Supplied records: Begin

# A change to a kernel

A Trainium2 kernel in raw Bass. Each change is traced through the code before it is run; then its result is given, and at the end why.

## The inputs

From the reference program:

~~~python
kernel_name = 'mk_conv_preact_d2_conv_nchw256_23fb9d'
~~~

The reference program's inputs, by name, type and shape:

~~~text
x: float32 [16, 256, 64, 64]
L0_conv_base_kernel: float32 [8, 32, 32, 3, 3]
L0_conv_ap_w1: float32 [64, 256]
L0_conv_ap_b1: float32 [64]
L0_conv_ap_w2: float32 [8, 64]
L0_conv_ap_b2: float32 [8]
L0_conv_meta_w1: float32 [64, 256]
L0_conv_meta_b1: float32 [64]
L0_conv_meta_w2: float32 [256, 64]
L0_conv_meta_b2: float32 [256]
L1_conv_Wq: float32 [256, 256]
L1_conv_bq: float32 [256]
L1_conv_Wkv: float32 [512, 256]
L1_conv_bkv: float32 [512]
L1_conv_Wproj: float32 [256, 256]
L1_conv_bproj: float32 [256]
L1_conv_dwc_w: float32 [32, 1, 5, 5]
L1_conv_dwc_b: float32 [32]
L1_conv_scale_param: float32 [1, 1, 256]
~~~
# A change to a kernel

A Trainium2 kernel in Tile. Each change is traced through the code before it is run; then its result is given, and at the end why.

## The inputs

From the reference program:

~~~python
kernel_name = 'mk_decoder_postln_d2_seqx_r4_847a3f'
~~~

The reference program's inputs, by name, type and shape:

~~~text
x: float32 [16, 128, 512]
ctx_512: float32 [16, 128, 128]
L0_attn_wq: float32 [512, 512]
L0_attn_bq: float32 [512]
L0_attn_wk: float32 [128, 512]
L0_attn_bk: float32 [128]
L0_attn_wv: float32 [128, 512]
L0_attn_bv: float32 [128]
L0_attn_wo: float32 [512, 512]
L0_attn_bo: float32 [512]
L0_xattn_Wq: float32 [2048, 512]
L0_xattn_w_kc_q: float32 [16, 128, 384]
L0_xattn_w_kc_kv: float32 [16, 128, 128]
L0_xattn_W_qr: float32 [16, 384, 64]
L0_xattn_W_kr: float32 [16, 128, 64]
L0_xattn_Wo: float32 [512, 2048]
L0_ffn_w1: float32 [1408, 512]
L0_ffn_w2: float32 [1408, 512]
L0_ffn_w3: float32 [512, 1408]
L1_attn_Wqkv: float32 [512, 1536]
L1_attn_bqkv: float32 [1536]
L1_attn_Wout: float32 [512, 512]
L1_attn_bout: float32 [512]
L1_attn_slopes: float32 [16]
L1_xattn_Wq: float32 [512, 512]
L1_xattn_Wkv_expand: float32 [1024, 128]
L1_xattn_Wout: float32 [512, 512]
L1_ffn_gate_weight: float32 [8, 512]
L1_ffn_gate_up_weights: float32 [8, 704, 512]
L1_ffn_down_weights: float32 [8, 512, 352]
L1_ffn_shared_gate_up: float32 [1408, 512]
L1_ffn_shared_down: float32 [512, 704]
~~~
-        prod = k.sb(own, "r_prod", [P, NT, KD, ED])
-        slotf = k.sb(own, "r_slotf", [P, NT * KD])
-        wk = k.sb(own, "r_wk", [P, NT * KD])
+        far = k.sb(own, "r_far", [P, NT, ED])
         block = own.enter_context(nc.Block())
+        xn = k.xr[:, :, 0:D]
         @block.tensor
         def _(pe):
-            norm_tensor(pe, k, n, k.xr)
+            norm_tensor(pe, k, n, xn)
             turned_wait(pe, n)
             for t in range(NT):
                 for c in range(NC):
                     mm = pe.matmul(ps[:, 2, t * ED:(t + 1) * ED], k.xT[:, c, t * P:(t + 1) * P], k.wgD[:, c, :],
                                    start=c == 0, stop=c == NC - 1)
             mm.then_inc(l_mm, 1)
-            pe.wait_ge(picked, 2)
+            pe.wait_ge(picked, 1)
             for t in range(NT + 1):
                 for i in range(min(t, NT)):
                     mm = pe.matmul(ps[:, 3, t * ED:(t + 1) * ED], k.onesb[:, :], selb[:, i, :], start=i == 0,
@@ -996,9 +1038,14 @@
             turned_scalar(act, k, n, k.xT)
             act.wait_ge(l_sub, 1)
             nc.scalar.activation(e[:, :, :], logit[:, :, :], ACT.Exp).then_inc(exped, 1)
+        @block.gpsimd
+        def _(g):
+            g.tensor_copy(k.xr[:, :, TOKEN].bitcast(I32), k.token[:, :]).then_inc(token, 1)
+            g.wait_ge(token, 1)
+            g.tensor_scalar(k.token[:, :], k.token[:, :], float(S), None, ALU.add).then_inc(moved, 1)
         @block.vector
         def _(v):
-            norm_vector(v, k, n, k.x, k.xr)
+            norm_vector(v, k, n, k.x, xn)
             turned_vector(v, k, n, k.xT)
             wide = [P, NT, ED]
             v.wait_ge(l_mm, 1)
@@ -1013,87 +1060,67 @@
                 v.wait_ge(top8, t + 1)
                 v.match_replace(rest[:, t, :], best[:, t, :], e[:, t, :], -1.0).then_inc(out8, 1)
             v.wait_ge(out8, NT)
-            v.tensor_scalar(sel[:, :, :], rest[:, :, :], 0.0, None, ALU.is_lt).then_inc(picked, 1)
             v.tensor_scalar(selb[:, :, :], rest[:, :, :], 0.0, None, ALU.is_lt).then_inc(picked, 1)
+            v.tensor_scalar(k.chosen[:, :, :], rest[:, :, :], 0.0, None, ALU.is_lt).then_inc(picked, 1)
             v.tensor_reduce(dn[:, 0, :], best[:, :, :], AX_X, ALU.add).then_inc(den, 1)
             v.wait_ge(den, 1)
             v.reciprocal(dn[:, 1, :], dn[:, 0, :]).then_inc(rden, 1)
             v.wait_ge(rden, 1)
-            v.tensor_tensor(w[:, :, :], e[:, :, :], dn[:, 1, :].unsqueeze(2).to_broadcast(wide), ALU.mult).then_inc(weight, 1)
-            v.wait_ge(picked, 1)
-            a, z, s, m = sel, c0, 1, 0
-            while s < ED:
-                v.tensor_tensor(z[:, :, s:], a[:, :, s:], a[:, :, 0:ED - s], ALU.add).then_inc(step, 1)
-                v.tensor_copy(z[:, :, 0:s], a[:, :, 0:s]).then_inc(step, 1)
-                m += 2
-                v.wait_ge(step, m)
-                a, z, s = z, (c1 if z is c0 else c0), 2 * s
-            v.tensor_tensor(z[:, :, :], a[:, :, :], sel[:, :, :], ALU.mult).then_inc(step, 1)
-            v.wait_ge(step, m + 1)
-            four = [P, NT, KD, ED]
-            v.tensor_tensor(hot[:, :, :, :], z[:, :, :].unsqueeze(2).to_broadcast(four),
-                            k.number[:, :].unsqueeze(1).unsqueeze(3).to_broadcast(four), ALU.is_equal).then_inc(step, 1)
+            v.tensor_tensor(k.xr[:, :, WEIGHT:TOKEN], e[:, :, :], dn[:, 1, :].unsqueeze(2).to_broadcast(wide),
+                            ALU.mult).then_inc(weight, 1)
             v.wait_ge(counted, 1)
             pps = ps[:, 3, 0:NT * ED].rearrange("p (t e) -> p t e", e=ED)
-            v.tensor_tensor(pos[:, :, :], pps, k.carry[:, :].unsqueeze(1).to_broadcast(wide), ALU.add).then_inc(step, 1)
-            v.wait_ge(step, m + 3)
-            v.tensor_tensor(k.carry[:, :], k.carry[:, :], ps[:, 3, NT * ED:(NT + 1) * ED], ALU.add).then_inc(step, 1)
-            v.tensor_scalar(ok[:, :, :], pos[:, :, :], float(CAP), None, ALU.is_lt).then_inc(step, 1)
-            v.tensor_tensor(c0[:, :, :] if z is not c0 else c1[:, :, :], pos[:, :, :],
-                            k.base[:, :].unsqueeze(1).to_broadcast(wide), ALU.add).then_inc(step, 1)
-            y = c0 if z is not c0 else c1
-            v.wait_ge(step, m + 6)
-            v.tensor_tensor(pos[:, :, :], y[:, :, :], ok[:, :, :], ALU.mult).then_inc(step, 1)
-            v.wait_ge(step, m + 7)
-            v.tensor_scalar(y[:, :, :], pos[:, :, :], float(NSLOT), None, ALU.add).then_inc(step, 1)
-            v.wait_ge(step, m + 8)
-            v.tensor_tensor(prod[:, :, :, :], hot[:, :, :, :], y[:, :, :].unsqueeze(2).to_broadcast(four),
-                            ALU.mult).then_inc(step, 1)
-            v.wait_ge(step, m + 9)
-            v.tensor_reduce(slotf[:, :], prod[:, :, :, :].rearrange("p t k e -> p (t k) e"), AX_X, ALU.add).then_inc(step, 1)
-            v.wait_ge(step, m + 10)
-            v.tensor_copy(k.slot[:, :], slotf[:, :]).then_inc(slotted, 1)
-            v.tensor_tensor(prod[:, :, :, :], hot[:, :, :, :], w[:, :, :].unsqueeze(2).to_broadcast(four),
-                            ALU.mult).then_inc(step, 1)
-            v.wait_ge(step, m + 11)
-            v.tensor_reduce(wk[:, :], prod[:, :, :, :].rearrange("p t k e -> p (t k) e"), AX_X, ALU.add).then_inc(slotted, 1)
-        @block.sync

Supplied records: End

Using the material above, transcribe exactly the lines from the line with "L0_xattn_w_kc_q: float32 [16, 128, 384]" to the line with "L1_attn_bqkv: float32 [1536]"; both count, and nothing else goes in.

Task output:
L0_xattn_w_kc_q: float32 [16, 128, 384]
L0_xattn_w_kc_kv: float32 [16, 128, 128]
L0_xattn_W_qr: float32 [16, 384, 64]
L0_xattn_W_kr: float32 [16, 128, 64]
L0_xattn_Wo: float32 [512, 2048]
L0_ffn_w1: float32 [1408, 512]
L0_ffn_w2: float32 [1408, 512]
L0_ffn_w3: float32 [512, 1408]
L1_attn_Wqkv: float32 [512, 1536]
L1_attn_bqkv: float32 [1536]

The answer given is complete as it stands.